Despite the claim of Camuccini's early biographers that he eschewed politics, both "Caesar" and "Virginia" address burgeoning nationalist ideas in turn-of-the-century Rome. Based directly on tragedies of political oppression by Vittorio Alfieri, Camuccini's paintings express the contemporary playwright's militant tone and anti-tyrannical fervor, borne out by the enthusiastic pro-Roman rhetoric that characterized the pictures' reception...
Camuccini's authority held sway until his death, affecting several generations of Roman artists and scholars as a teacher, policy maker, conservator, and curator as well as a painter. Camuccini represented the end of the Roman classical tradition, already perceived as moribund in his last years by younger Nazarene and Purismo artists [rejected neoclassicism and emulated Raphael]. Nonetheless, his aggressive insistence on upholding the eighteenth-century Roman authority of draftsmanship, the unswerving commitment to the High Renaissance, and the notion of the artist as an engaged public servant remain Camuccini's lasting contributions.
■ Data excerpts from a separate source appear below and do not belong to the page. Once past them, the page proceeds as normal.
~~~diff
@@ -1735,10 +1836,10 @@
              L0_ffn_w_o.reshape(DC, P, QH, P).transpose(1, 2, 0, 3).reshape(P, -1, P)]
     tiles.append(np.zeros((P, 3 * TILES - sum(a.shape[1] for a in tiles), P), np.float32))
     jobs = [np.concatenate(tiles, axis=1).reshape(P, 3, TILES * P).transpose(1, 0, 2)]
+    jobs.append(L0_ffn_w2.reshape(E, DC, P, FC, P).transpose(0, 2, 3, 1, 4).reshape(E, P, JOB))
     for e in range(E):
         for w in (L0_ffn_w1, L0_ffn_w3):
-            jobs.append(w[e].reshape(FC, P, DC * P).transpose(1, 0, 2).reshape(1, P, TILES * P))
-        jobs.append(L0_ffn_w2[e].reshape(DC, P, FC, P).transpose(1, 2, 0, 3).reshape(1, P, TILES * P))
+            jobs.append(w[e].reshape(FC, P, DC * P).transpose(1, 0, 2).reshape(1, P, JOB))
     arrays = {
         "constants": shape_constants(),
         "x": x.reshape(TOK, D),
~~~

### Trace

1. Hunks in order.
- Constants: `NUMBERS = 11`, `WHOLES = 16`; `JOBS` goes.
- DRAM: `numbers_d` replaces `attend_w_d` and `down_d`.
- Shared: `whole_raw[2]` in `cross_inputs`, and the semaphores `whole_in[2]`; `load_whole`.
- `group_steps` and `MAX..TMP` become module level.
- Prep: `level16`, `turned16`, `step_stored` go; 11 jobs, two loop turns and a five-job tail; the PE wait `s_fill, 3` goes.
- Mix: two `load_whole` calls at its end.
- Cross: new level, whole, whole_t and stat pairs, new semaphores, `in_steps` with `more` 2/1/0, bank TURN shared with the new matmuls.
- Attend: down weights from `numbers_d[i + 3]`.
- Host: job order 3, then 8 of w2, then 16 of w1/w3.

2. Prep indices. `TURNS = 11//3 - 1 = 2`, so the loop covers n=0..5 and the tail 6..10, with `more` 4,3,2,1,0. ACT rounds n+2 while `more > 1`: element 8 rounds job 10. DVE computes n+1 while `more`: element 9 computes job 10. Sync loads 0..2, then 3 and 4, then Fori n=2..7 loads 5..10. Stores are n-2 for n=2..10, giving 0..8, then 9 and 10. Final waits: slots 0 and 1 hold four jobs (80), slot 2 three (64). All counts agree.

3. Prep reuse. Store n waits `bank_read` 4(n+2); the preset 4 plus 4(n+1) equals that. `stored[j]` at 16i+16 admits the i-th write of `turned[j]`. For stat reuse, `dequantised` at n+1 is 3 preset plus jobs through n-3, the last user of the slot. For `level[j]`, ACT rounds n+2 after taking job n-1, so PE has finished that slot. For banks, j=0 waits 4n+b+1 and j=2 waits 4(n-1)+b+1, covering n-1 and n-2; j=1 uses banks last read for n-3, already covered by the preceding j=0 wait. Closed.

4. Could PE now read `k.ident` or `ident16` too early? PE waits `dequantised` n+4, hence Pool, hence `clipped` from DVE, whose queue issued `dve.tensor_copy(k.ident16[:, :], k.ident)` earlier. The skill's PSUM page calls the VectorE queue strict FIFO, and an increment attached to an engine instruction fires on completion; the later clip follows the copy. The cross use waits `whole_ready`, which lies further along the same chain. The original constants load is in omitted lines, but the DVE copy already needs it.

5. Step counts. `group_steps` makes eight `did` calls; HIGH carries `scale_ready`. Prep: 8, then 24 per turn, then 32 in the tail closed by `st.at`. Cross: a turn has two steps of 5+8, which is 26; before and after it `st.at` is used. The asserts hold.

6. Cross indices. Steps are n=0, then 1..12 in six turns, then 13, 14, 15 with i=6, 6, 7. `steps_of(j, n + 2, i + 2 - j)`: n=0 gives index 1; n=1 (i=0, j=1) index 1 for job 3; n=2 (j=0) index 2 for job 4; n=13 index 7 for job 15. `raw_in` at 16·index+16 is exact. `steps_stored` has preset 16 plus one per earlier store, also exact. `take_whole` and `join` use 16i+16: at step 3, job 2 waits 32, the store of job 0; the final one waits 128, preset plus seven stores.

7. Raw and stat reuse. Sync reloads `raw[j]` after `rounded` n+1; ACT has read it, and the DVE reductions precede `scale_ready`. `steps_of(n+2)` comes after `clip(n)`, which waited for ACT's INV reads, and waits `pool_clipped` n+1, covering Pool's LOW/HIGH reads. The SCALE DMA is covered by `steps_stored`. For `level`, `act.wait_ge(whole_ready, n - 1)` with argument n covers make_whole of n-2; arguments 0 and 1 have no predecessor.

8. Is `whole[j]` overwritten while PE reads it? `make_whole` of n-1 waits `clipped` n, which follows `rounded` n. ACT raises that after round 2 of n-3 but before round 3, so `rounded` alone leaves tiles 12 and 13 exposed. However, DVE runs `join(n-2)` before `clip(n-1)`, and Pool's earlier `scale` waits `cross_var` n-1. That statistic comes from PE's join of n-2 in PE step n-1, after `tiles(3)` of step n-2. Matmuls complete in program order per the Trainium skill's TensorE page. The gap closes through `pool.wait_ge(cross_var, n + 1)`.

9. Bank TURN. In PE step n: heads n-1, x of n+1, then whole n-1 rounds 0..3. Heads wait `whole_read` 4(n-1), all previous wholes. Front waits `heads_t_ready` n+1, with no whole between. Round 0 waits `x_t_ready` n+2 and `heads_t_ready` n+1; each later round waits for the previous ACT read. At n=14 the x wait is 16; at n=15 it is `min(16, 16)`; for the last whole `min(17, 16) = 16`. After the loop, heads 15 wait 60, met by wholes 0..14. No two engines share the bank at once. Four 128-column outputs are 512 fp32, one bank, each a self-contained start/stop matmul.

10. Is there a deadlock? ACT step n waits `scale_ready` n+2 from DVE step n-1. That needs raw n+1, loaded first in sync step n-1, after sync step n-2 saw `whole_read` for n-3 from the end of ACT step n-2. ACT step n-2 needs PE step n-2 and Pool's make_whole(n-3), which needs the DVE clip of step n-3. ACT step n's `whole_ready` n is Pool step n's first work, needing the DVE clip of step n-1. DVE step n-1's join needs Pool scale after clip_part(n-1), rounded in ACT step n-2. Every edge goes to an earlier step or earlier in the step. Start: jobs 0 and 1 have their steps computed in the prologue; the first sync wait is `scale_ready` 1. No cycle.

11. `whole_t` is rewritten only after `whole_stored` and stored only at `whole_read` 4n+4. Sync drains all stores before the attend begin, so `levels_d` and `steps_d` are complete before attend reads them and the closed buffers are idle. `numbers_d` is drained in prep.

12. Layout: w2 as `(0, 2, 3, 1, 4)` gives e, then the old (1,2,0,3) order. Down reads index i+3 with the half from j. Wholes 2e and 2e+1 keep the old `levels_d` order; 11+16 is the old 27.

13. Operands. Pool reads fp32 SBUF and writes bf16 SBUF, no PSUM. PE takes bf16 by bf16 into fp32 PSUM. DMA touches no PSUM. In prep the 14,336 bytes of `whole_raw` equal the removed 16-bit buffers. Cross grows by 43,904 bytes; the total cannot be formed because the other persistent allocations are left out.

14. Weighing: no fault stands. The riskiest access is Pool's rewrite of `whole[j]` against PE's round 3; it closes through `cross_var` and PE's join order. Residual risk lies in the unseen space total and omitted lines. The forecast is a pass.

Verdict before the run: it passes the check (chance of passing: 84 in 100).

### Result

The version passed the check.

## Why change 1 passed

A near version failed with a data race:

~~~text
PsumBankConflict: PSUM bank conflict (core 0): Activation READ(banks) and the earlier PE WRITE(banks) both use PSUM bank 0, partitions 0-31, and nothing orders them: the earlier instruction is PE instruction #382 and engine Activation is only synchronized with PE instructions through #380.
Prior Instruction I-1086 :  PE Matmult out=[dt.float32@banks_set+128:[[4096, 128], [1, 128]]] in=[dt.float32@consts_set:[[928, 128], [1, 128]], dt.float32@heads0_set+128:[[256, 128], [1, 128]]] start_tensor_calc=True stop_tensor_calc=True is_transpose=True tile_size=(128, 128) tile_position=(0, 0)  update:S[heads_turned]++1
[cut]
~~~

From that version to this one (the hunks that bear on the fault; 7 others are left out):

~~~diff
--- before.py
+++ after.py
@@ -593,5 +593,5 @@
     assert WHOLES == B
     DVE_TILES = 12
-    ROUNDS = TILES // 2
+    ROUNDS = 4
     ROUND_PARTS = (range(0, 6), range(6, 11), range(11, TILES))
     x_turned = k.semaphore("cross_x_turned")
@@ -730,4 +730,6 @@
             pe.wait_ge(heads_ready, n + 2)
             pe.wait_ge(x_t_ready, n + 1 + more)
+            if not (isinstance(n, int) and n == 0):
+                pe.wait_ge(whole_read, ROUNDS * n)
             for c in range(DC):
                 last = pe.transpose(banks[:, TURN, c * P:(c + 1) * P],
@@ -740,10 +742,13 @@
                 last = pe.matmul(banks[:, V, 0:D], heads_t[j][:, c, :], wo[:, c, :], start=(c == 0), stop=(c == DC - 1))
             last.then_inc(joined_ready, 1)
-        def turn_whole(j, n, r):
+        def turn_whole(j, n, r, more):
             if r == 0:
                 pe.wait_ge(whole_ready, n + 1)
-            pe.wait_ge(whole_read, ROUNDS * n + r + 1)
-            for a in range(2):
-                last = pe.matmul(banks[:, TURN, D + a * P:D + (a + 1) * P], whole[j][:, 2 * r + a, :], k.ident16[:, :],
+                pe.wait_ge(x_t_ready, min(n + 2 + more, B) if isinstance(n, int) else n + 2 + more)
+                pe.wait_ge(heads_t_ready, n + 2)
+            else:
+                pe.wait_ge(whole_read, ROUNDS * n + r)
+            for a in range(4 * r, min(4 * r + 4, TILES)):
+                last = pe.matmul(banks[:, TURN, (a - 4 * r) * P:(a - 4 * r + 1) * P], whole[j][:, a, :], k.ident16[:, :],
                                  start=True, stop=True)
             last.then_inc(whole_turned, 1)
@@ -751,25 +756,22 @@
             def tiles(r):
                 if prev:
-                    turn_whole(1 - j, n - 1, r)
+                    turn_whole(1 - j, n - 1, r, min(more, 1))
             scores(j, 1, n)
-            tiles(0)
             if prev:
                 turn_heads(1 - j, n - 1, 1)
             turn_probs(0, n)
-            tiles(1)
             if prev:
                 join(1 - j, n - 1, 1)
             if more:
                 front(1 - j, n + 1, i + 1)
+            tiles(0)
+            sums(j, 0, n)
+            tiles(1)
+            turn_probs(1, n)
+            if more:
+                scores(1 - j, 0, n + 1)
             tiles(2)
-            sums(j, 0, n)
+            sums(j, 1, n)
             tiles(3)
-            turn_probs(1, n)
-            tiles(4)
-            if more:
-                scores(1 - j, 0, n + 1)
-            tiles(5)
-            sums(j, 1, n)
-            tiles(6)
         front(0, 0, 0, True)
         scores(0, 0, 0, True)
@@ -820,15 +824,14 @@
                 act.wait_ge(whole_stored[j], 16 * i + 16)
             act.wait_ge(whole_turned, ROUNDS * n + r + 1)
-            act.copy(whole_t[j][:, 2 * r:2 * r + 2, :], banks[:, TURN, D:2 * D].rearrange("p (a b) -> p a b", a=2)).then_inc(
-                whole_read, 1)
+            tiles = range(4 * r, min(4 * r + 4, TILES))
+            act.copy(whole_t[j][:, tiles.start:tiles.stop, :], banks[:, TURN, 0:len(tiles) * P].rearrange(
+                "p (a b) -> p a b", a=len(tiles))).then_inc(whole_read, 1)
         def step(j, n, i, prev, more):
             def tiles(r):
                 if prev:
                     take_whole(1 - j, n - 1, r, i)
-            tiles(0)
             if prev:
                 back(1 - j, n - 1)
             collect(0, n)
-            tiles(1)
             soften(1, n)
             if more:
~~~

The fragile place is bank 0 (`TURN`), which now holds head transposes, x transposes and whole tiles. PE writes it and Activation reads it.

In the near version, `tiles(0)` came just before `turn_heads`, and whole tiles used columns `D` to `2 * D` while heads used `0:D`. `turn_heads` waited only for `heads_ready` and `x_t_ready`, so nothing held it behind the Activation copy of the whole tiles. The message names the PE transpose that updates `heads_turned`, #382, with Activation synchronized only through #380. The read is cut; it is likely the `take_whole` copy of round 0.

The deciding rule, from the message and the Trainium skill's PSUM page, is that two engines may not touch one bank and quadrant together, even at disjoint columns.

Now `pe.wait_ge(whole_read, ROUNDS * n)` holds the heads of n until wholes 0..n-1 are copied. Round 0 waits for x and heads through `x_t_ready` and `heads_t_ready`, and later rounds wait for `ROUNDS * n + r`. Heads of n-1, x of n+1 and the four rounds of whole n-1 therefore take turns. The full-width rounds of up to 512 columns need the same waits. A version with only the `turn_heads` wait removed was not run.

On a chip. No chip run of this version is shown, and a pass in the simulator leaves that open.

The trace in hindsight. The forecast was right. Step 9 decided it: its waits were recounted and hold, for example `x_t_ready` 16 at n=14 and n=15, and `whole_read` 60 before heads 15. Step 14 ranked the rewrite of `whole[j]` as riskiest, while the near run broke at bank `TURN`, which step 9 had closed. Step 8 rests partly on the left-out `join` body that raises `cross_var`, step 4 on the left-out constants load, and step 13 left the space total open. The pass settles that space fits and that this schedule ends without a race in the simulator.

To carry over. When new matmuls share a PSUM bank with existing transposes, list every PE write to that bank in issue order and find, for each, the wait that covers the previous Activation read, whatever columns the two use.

Jon L. Seydl, from Art in Rome in the Eighteenth Century (2000), pp. 341-342.
http://www.philamuseum.org/collections/biography/8231.html
SBMA CURATORIAL LABELS
Camuccini was the leading Roman exponent of early 19th-century Neoclassicism. The style is characterized by hard, clear draftsmanship, bold colors, sculptural figures and archaeologically correct details.
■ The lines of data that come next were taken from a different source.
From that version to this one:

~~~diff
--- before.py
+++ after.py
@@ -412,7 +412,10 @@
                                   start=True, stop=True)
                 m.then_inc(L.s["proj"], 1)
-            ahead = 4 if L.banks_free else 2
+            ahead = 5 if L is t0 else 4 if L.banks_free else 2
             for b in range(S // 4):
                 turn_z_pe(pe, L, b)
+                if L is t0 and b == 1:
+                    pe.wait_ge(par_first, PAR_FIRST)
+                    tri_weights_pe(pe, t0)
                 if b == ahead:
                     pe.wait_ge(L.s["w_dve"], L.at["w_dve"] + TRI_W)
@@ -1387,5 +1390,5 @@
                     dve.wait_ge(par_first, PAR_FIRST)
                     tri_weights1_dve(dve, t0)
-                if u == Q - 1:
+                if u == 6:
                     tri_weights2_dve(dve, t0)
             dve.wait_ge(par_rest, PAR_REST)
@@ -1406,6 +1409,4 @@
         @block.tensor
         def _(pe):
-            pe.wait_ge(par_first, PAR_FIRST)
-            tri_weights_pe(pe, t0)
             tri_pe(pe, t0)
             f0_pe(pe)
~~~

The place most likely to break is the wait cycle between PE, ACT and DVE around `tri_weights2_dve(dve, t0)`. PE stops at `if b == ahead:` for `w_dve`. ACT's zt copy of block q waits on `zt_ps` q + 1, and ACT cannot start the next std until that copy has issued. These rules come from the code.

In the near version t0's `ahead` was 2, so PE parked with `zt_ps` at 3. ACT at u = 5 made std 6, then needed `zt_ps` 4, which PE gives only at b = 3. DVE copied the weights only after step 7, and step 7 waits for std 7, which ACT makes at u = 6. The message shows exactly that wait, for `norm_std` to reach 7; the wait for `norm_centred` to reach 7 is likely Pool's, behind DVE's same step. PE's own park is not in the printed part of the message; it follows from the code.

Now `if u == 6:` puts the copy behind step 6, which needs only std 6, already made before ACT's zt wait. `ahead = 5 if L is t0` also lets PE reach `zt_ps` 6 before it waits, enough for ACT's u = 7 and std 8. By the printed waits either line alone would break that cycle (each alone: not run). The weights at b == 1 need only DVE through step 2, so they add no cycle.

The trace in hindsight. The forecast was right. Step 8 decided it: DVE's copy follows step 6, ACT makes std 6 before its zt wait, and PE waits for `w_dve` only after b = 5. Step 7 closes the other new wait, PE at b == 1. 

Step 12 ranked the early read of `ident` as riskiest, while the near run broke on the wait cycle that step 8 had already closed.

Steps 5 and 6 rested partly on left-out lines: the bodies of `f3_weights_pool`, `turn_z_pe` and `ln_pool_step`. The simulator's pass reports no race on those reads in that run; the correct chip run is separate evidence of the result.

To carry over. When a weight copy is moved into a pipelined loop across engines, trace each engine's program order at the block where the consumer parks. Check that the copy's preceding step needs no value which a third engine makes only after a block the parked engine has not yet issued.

This painting is based on the account of the assassination of the Emperor Caesar (44 B.C.) in Plutarch’s Life of Brutus (1st century A.D.) The event took place in the Theater of Pompey, recreated here and overseen by an ancient Roman sculpture thought to represent Pompey, the great Roman leader and general. As he is attacked by knifewielding assailants, Caesar falls to one knee and gestures toward his comrade Brutus, who looks away. The painting is probably also based on a popular play of 1786. The overthrow of a dictator is a subject that would have had strong political overtones in Europe in the 1790s. This painting is a smaller version of a monumentally-scaled original, begun in 1793 and now in Naples. This reduced version was commissioned by Mrs. Cecilia Douglas, a wealthy Scottish woman living in Rome.